Structural study of phosphomannan-protein complex of Citeromyces matritensis containing beta-1,2 linkage. Application of partial acid degradation and acetolysis techniques under mild conditions.

The phosphomannan-protein complex of Citeromyces matritensis IFO 0651 strain was investigated for its chemical structure by a sequential degradation procedure, partial acid degradation followed by acetolysis under mild conditions. Upon treatment with 10 mM HCl at 100 degrees C for 1 h, this complex released mannotriose and mannotetraose consisting solely of 1,2-linked beta-D-mannopyranosyl residues, ca. 20% on weight basis of the parent complex. The acid-degraded complex was then subjected to acetolysis using an acetolysis medium of low sulfuric acid concentration, a 100:100:1 (v/v) mixture of acetic anhydride, acetic acid, and sulfuric acid at 40 degrees C for 36 h.

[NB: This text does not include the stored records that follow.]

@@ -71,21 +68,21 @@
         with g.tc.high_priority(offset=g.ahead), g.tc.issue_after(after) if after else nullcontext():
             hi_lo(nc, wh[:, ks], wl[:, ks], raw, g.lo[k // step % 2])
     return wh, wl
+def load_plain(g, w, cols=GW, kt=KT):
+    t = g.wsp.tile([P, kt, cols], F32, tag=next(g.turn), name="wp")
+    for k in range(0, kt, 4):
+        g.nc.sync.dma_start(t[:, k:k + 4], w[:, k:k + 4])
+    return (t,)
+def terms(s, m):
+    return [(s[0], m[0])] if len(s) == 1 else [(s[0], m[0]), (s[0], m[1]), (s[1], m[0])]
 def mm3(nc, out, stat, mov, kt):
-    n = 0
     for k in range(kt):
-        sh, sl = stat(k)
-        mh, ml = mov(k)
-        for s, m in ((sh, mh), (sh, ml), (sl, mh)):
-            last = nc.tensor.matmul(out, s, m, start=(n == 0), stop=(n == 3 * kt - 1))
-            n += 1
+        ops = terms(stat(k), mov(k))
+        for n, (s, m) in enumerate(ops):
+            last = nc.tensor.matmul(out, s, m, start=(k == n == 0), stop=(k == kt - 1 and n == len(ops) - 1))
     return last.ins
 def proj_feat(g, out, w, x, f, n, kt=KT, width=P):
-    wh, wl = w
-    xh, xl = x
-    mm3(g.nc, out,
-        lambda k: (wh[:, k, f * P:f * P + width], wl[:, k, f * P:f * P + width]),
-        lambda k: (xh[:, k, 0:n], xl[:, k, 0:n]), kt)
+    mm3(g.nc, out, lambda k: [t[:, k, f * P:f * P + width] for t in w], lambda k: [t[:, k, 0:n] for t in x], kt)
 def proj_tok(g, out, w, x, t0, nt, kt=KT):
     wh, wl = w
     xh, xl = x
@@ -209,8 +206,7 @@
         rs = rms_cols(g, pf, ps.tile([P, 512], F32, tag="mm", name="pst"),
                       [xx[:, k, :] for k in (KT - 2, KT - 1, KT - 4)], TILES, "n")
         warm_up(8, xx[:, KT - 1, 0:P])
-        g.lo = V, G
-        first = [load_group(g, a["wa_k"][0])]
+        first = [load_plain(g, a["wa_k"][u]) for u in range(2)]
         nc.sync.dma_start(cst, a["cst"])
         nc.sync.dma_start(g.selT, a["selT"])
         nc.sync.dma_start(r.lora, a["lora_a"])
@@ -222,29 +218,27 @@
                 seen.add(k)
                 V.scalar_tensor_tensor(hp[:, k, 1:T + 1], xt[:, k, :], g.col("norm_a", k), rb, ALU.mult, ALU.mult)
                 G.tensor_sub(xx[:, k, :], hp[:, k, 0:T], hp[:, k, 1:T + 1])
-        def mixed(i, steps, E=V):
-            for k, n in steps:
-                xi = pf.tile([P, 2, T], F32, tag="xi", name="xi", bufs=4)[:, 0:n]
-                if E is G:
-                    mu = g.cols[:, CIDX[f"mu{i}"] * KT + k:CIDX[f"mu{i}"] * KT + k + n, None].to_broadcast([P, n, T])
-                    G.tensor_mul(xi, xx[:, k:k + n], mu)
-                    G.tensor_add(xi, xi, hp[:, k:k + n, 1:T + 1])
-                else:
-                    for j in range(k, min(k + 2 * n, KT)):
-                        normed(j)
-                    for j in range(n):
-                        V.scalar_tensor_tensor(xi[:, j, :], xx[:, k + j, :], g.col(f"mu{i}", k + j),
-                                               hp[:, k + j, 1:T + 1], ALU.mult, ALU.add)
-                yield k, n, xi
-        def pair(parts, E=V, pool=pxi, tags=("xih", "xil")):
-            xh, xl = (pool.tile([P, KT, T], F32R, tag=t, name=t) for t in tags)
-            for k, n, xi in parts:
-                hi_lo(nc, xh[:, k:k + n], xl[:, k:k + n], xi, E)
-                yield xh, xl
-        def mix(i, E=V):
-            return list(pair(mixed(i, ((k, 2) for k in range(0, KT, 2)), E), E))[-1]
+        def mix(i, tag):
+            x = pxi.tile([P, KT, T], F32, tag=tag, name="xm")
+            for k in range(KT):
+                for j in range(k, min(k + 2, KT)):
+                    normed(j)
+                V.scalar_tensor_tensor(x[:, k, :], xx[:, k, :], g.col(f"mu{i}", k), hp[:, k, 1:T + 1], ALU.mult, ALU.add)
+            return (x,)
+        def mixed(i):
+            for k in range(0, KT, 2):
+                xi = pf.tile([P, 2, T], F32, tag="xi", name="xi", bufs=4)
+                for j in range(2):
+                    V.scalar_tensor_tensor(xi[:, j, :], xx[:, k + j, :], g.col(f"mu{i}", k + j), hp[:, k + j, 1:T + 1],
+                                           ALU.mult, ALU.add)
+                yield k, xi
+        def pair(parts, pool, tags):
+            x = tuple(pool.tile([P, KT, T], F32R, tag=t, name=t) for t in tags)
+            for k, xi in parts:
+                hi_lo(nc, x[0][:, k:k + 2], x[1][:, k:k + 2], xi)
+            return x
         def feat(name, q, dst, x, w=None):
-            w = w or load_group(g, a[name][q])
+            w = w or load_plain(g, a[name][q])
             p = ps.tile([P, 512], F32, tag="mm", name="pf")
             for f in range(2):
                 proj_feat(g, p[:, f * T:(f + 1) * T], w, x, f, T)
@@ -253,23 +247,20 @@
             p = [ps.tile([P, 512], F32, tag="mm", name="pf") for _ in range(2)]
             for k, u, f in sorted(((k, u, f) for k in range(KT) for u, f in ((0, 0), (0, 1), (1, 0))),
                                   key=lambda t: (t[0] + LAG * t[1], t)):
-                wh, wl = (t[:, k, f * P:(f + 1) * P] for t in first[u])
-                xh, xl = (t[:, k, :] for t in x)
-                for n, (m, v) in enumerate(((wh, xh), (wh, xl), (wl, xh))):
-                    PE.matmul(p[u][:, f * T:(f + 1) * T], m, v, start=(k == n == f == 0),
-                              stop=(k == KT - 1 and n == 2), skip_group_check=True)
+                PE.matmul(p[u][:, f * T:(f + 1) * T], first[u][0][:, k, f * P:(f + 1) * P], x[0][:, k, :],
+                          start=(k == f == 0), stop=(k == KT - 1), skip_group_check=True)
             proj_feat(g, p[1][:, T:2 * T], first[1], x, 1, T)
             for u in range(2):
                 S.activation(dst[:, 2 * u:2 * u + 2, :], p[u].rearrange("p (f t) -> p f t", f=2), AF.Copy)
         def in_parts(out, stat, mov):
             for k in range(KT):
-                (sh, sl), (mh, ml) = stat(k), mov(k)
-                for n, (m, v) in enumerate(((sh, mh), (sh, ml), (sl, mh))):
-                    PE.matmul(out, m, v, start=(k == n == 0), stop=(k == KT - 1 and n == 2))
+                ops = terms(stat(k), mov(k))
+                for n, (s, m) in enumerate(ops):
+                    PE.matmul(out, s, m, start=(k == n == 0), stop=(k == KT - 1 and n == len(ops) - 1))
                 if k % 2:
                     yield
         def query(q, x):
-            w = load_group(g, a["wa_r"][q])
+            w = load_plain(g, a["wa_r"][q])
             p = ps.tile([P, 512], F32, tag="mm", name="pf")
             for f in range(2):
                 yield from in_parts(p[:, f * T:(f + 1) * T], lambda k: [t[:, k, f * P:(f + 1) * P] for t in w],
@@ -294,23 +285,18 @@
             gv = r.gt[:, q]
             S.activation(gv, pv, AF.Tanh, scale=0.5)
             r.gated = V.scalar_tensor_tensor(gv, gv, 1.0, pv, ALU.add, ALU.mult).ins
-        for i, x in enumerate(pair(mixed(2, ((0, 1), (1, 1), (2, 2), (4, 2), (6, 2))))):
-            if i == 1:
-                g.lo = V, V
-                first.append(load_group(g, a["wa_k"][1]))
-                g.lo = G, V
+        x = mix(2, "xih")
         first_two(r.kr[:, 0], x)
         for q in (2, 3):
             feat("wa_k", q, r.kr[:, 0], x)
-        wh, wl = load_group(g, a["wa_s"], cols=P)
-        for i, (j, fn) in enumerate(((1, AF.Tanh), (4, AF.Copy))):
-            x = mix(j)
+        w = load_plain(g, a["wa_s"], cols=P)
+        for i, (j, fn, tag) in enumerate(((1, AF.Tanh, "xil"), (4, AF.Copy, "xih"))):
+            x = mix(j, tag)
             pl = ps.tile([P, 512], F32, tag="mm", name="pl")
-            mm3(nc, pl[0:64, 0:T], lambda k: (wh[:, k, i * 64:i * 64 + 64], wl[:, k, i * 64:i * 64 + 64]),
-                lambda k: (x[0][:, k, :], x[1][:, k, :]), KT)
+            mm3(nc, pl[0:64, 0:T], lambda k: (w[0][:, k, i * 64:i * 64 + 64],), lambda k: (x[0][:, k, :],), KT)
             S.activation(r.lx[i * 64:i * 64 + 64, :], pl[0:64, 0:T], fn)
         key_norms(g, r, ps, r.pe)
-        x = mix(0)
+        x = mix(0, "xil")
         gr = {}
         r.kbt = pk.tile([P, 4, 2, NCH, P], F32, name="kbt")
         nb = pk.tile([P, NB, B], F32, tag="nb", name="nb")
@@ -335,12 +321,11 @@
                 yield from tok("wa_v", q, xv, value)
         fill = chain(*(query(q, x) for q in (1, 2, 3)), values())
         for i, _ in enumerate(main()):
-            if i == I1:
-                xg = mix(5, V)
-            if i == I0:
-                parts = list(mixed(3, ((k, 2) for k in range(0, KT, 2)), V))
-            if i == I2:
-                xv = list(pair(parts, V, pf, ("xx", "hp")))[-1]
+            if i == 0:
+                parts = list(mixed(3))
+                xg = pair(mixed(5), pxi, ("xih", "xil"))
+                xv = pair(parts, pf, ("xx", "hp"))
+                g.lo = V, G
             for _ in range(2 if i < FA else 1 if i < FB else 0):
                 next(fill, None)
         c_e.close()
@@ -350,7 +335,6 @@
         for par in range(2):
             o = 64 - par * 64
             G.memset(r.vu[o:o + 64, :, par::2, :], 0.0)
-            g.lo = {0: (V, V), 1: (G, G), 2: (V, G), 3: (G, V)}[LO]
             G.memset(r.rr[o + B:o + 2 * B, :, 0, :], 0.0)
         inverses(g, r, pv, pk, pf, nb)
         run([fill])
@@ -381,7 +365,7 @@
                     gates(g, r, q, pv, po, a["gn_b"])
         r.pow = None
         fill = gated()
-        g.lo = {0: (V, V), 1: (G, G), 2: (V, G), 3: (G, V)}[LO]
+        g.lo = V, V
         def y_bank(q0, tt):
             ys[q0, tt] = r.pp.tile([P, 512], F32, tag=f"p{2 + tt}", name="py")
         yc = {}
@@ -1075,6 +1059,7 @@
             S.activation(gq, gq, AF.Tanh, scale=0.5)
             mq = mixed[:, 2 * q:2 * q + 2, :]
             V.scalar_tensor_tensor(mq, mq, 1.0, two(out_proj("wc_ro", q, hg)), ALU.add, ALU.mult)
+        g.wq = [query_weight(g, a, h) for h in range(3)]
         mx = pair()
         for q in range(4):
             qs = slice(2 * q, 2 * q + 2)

A phosphate-containing manno-oligosaccharide fraction eluted in the void-volume region of a Bio-Gel P-2 column was found to consist of Manp beta 1----2Manp beta 1----2Manp alpha 1----2Man to which 1 mol of phosphate group was attached, while a manno-oligosaccharide fraction eluted in the diffusable region was a mixture of Manp beta 1----2Manp beta 1----2Manp beta 1----2Manp alpha 1----2Man, Manp beta 1----2Manp beta 1----2Manp alpha 1----2Man, Manp beta 1----2Manp alpha 1----2Man, Manp alpha 1----2Man, and mannose in the molar ratio of 0.08:0.33:0.19:0.32:1.00. Therefore, the structural analysis of the polysaccharide moiety of a beta-1,2 linkage-containing phosphomannan-protein complex of fungal origin can be achieved by means of a sequential degradation procedure, partial acid degradation followed by acetolysis under mild conditions.